下の記事に、IBBY(国際児童図書評議会)オナーリスト内覧会に行って、世界57カ国から45言語164作品の、それぞれ自分の国から推薦された児童書を見てきた話を書きました・・・
そして続きは明日とか書いたのに、何日もたってしまった(^^;;。
というわけで、今度は、タイ以外で注目した本について、少し。
1.イスラエルからヘブライ語で書かれた児童文学
アミ・ゲダリア『インターネットで作り上げた友情』(2003年)
説明のリストによると、ストーリーは「インターネットのチャットでたくさんの同年代の知り合いができるけれど、主人公は恋愛を抑制するような秘密を持っているので、だれにも会おうとしない。でも、ある少年もまた秘密をもっていることがわかり、特別に信頼を学びあう。チャットの危険性と利点が描かれる」
とあり、全編なんと、「チャット会話形式」で書かれているというのです。
・・・で、ページをめくってみると・・・うわー、ヘブライ語!これはパンチカードですか・・・。まったくわからない字体がそこに!でも、読んでみたいですねえ。
2.エジプトの絵本ハニ・D・エル=マスリ『ハッサンのゆめ』(2004)
これはヴィジュアルがすばらしいかったです。アラビア文字が読めないだけに、文字も美しいイラストのように一体化しているのです。

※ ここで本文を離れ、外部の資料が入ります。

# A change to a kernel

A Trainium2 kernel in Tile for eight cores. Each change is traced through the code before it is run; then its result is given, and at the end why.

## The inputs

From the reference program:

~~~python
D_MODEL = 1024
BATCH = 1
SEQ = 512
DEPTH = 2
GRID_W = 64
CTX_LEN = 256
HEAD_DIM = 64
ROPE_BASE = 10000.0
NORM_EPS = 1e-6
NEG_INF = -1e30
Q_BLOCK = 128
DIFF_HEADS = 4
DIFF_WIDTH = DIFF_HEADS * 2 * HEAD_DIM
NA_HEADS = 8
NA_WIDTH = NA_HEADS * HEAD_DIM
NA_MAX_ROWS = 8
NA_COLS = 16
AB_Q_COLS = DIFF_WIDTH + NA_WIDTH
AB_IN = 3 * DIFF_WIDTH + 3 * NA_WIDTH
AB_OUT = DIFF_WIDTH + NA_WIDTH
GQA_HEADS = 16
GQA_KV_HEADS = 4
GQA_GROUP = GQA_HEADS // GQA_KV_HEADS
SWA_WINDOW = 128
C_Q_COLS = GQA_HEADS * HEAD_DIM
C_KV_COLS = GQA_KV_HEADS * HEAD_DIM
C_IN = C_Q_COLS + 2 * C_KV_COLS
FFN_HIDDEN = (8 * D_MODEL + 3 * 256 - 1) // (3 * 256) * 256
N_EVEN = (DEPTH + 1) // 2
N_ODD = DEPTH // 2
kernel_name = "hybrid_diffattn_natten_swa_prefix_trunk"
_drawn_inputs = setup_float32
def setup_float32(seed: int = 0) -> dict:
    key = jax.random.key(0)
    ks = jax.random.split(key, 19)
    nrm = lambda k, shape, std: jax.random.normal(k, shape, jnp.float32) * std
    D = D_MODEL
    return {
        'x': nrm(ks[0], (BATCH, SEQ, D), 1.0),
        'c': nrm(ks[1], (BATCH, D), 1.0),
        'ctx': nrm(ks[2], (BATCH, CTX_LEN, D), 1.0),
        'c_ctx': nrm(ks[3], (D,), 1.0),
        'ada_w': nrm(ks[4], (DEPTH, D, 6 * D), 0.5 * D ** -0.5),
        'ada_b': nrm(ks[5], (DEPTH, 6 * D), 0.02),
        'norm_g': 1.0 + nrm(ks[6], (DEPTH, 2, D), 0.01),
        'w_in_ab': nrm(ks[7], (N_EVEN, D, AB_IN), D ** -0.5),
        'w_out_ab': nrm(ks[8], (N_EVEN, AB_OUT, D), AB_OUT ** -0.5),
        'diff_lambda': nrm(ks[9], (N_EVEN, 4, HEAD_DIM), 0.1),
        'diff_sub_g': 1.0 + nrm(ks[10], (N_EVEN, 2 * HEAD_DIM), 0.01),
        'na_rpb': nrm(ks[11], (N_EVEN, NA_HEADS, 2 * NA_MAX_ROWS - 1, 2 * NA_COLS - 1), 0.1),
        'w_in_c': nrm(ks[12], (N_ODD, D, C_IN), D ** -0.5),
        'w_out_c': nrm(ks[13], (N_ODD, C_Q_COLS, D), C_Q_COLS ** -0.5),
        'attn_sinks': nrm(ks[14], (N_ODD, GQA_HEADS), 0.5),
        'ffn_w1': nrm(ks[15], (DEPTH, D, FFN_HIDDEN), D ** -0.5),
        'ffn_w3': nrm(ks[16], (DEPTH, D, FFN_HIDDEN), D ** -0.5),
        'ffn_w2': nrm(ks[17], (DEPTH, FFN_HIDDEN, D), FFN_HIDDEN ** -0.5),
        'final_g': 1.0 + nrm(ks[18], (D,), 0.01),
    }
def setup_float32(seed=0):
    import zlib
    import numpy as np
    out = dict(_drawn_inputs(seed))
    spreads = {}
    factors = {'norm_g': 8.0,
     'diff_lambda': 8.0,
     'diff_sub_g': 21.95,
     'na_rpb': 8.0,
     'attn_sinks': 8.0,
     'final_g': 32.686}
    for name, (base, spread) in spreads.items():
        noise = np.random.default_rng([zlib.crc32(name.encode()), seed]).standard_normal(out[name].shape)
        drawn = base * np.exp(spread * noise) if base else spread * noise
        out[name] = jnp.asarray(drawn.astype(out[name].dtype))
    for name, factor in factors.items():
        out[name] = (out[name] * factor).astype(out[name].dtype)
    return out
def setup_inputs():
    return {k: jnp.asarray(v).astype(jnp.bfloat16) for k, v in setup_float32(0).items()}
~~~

それから、アラビア系の絵本などは、洋書とちがって、日本のたて書き絵本と同じ向きで開くようになっているというのも目からウロコ。
3.アメリカの絵本 スティーブ・ジェンキンス『実際の大きさ』(2004)
いろいろな国の絵本を見ましたが、どうしてもアメリカのこの絵本のよさには注目せざるを得ませんでした。
18匹の動物のそれぞれ一部を実際の大きさはこう、と描いているのですが、それが切り絵のコラージュになっているのですが、とてもあたたかい質感があるんです。
また、子どもも大人も興味深い絵本だと思います。
これは、英語だし、遠からず翻訳されるんじゃないかな。
日本語のリストのおかげで、さまざまな国が今、他国に推薦する自国の児童書について、どのようなものを出してきたか、ということで少し窓から様子が見える感じで、ほんとうにおもしろかったです。
クロアチア、エクアドル、キプロス・・・日本は翻訳大国だといいますが、まだまだその児童書を知られていない国がたくさんあるのですね。